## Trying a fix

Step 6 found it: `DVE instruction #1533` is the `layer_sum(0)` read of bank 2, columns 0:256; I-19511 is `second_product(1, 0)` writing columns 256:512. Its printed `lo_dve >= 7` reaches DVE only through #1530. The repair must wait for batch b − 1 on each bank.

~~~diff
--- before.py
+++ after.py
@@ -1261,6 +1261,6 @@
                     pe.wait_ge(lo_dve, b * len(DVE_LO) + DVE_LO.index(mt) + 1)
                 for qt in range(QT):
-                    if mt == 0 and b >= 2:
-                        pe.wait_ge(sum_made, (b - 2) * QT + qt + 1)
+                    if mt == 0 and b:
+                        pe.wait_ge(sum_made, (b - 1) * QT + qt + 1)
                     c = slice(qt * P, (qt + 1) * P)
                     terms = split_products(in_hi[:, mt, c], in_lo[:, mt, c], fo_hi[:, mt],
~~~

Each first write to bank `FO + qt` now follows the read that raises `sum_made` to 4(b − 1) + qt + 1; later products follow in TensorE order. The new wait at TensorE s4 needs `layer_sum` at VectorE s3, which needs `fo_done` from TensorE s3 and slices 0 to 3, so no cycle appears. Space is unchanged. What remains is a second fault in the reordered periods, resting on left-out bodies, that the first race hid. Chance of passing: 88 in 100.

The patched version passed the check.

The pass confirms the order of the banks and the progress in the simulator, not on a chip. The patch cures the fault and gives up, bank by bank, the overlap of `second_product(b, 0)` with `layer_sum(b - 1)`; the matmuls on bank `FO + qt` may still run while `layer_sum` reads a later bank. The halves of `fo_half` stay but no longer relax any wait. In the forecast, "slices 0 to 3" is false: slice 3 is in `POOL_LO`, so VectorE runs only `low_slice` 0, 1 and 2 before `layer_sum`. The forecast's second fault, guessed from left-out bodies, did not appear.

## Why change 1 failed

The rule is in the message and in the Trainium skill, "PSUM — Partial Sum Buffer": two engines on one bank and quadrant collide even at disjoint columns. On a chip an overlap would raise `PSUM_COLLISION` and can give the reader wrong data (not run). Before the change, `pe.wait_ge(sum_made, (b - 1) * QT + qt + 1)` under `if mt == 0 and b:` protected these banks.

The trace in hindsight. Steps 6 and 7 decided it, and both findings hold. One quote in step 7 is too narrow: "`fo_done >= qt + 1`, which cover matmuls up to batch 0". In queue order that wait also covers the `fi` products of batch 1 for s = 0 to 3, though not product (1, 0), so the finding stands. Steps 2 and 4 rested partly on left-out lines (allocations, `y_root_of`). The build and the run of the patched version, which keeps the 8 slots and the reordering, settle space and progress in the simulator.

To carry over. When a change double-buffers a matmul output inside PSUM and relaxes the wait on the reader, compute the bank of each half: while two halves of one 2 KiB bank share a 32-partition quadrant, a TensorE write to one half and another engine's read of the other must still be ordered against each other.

> [Work task]: Your answer must consist of every line above, transcribed verbatim.

> [Result of this task]:
## Trying a fix

Step 6 found it: `DVE instruction #1533` is the `layer_sum(0)` read of bank 2, columns 0:256; I-19511 is `second_product(1, 0)` writing columns 256:512. Its printed `lo_dve >= 7` reaches DVE only through #1530. The repair must wait for batch b − 1 on each bank.

~~~diff
--- before.py
+++ after.py
@@ -1261,6 +1261,6 @@
                     pe.wait_ge(lo_dve, b * len(DVE_LO) + DVE_LO.index(mt) + 1)
                 for qt in range(QT):
-                    if mt == 0 and b >= 2:
-                        pe.wait_ge(sum_made, (b - 2) * QT + qt + 1)
+                    if mt == 0 and b:
+                        pe.wait_ge(sum_made, (b - 1) * QT + qt + 1)
                     c = slice(qt * P, (qt + 1) * P)
                     terms = split_products(in_hi[:, mt, c], in_lo[:, mt, c], fo_hi[:, mt],
~~~

Each first write to bank `FO + qt` now follows the read that raises `sum_made` to 4(b − 1) + qt + 1; later products follow in TensorE order. The new wait at TensorE s4 needs `layer_sum` at VectorE s3, which needs `fo_done` from TensorE s3 and slices 0 to 3, so no cycle appears. Space is unchanged. What remains is a second fault in the reordered periods, resting on left-out bodies, that the first race hid. Chance of passing: 88 in 100.

The patched version passed the check.

The pass confirms the order of the banks and the progress in the simulator, not on a chip. The patch cures the fault and gives up, bank by bank, the overlap of `second_product(b, 0)` with `layer_sum(b - 1)`; the matmuls on bank `FO + qt` may still run while `layer_sum` reads a later bank. The halves of `fo_half` stay but no longer relax any wait. In the forecast, "slices 0 to 3" is false: slice 3 is in `POOL_LO`, so VectorE runs only `low_slice` 0, 1 and 2 before `layer_sum`. The forecast's second fault, guessed from left-out bodies, did not appear.

## Why change 1 failed

The rule is in the message and in the Trainium skill, "PSUM — Partial Sum Buffer": two engines on one bank and quadrant collide even at disjoint columns. On a chip an overlap would raise `PSUM_COLLISION` and can give the reader wrong data (not run). Before the change, `pe.wait_ge(sum_made, (b - 1) * QT + qt + 1)` under `if mt == 0 and b:` protected these banks.

The trace in hindsight. Steps 6 and 7 decided it, and both findings hold. One quote in step 7 is too narrow: "`fo_done >= qt + 1`, which cover matmuls up to batch 0". In queue order that wait also covers the `fi` products of batch 1 for s = 0 to 3, though not product (1, 0), so the finding stands. Steps 2 and 4 rested partly on left-out lines (allocations, `y_root_of`). The build and the run of the patched version, which keeps the 8 slots and the reordering, settle space and progress in the simulator.

To carry over. When a change double-buffers a matmul output inside PSUM and relaxes the wait on the reader, compute the bank of each half: while two halves of one 2 KiB bank share a 32-partition quadrant, a TensorE write to one half and another engine's read of the other must still be ordered against each other.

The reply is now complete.